Sportsmanship in 4-H
We often think we have good sportsmanship, but in the heat of competition, we sometimes don’t act with our best behavior. Here are some scenarios to practice difficult sportsmanship in difficult situations.
You can practice shooting a basket, proper equitation, fitting and grooming an animal, playing an instrument or giving a speech, but sportsmanship is not something you can simply do over and over again until you get it right. Sportsmanship is very difficult to practice until you are in a competition, with all of the stress, judging and potential high stakes. Issues of sportsmanship are unique to each particular situation.
Michigan State University Extension suggests these role-playing exercises that you can rehearse at home or in your 4-H club. By “trying out” these scenarios, young people (and adults) can be better prepared for those situations when similar things happen in the show-ring or another competition. Although each situation is unique, you can prepare yourself mentally for how you can deal with unsportsmanlike or improper conduct. There are no right or wrong answers, but the discussion is valuable to have outside the competition.
- You overhear another person saying that “they know the judge, which is the only reason they did good in the class.” How do you respond?
- You hear a rumor about someone drugging their animal. What do you do?
- You overhear someone making a racist comment in the barns. How do you respond?
- You know someone hired a professional groomer/trainer. How do you respond?
- You overhear some 4-H youth planning vandalism. What do you do?
- You see people picking on a person with a disability. How do you respond?
- You see a 4-H member extremely upset after losing a class. How do you respond?
- You see a 4-H parent screaming at a 4-H member after a competition based on their performance. What do you do?
- You hear a 4-H member saying to another member, “I hope your horse gets hit by a car.” How do you respond? Would you respond differently if it was an adult saying it?

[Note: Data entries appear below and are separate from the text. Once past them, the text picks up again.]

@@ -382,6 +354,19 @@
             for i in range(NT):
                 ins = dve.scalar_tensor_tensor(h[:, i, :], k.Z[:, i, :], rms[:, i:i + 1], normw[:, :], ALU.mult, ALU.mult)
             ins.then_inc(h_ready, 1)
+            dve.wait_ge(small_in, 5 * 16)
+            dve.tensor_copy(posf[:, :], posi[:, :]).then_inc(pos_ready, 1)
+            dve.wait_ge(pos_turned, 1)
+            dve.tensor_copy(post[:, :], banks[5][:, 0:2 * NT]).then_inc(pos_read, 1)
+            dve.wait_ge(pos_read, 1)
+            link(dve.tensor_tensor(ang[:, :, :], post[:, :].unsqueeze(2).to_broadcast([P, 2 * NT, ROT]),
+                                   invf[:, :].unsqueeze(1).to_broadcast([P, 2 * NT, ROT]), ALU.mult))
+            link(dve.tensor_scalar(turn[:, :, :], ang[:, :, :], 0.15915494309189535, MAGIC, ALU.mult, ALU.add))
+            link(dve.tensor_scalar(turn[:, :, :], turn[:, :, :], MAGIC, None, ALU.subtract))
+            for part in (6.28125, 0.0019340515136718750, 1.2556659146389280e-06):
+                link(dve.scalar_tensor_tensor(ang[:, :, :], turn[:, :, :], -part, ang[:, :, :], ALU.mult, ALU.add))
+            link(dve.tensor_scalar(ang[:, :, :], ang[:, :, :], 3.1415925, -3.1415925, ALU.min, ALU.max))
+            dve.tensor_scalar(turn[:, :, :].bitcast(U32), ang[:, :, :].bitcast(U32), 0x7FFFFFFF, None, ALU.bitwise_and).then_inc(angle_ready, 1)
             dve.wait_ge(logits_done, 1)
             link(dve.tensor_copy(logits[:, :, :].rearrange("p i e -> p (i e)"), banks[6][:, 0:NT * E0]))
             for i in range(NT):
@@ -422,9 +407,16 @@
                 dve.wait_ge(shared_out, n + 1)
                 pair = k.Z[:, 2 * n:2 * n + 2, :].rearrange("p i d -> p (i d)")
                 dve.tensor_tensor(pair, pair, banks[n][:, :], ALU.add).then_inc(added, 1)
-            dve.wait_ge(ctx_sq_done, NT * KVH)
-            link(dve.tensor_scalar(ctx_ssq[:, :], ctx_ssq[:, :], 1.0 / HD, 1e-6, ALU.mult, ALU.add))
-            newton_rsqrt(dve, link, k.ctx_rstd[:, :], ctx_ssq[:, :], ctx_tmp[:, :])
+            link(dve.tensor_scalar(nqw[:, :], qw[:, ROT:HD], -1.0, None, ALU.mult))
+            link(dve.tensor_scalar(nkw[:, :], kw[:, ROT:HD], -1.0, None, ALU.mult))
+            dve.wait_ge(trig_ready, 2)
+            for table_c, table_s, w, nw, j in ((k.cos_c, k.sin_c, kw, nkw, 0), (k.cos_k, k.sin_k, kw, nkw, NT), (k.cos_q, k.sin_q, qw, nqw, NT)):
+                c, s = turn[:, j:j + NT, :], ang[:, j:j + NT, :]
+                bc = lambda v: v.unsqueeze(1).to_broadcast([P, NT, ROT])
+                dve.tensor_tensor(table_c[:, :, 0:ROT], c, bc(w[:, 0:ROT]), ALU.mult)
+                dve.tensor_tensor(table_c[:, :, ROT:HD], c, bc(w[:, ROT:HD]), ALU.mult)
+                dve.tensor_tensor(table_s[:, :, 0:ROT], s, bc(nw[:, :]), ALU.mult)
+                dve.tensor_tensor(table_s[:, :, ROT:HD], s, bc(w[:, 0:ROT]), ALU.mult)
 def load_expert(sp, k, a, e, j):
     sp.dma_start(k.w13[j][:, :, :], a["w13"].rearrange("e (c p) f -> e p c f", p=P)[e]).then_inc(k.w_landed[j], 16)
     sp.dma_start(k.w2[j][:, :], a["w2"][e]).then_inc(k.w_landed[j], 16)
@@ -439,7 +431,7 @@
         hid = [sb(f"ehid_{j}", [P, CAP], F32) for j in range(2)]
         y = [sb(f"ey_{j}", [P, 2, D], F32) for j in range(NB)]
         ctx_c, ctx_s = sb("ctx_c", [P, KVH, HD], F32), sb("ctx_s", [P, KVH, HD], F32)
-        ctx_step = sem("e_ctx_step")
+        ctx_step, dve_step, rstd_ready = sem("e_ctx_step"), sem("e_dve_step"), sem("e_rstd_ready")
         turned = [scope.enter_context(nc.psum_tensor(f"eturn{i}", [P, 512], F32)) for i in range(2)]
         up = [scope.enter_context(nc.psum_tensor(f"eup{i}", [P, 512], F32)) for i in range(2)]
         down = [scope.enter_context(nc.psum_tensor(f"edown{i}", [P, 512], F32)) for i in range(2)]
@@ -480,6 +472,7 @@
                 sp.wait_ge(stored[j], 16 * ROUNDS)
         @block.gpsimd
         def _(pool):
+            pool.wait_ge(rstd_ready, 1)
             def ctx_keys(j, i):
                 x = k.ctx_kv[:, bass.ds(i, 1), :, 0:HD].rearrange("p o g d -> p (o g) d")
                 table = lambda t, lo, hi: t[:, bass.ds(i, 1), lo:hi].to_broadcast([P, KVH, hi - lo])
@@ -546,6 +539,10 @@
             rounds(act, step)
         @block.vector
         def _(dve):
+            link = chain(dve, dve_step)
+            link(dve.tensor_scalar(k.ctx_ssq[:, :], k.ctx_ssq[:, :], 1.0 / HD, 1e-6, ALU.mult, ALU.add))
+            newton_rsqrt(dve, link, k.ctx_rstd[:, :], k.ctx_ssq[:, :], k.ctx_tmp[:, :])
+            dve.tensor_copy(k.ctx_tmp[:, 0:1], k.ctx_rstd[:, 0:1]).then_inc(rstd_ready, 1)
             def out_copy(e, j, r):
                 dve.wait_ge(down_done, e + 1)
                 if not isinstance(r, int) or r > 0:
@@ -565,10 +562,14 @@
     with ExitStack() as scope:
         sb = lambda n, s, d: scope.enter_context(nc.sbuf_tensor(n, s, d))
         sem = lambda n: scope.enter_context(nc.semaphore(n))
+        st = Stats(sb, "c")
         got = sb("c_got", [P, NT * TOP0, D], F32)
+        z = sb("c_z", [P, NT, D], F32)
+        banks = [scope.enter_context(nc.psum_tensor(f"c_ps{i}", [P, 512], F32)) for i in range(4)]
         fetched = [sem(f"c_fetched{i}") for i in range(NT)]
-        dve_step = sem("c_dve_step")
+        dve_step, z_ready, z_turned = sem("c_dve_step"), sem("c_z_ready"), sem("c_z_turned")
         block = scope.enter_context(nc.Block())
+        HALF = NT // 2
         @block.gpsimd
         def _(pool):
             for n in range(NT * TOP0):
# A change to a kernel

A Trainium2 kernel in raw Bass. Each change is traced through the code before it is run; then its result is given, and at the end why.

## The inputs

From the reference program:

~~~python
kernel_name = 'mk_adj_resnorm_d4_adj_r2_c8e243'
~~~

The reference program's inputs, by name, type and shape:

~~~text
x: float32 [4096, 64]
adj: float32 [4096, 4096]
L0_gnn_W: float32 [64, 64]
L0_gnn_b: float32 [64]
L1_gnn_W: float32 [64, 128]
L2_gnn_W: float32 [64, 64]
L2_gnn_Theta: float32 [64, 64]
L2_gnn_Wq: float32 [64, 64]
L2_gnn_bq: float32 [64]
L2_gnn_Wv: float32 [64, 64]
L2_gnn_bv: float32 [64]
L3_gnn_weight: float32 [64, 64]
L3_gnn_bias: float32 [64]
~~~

- You see a 4-H member abusing their animal. What do you do?
- Imagine you are a superintendent or officer of an association. Some people complain all the time. Some people rarely complain. Do you treat their complaints differently? Do you prefer people to come to you directly with a complaint or go to a governing body? How do you prefer to be approached? How do you prefer to approach people?
- A 4-H member wins a lot of classes and appears arrogant and condescending to other 4-H members. How do you respond? Would it matter if their parent or club leader witnessed it or not?
- You overhear another person saying, “They only win because their parents bought an expensive animal.” How do you respond?
- You feel a judge is treating 4-H members poorly during a class. How do you respond?
- You are the 4-H staff member in your county. You are told that the club/committee officers are treating people rudely and unfairly. How do you respond?
- You notice a 4-H member crying after a class. When you ask the club member why, she says that another 4-H’er said nasty things to her after the class. How do you respond?
- You are a 4-H club member. You win a class, even though you made a mistake, because the judge did not notice it. Another club member, who usually wins, leaves the ring visibly upset, because she did not win. How do you respond?
- You are a committee officer. You have been receiving complaints about an aggressive show parent. How do you deal with the situation?
- You are the 4-H staff person in your county. What reasons constitute removing a volunteer from the 4-H program? What reasons constitute removing a 4-H club member from the 4-H program?
- You are a 4-H parent/guardian. You have brought up a complaint to your 4-H leader that has not been addressed. What do you do?
- You suspect that the 4-H member is not doing the work for their animal or project (a relative is doing feeding, grooming, etc). How do you respond?
Hopefully you will take a chance to try these out and discuss them with your clubs and families before the poor behavior occurs. Let this be a chance for both club members and adults to build their positive sportsmanship.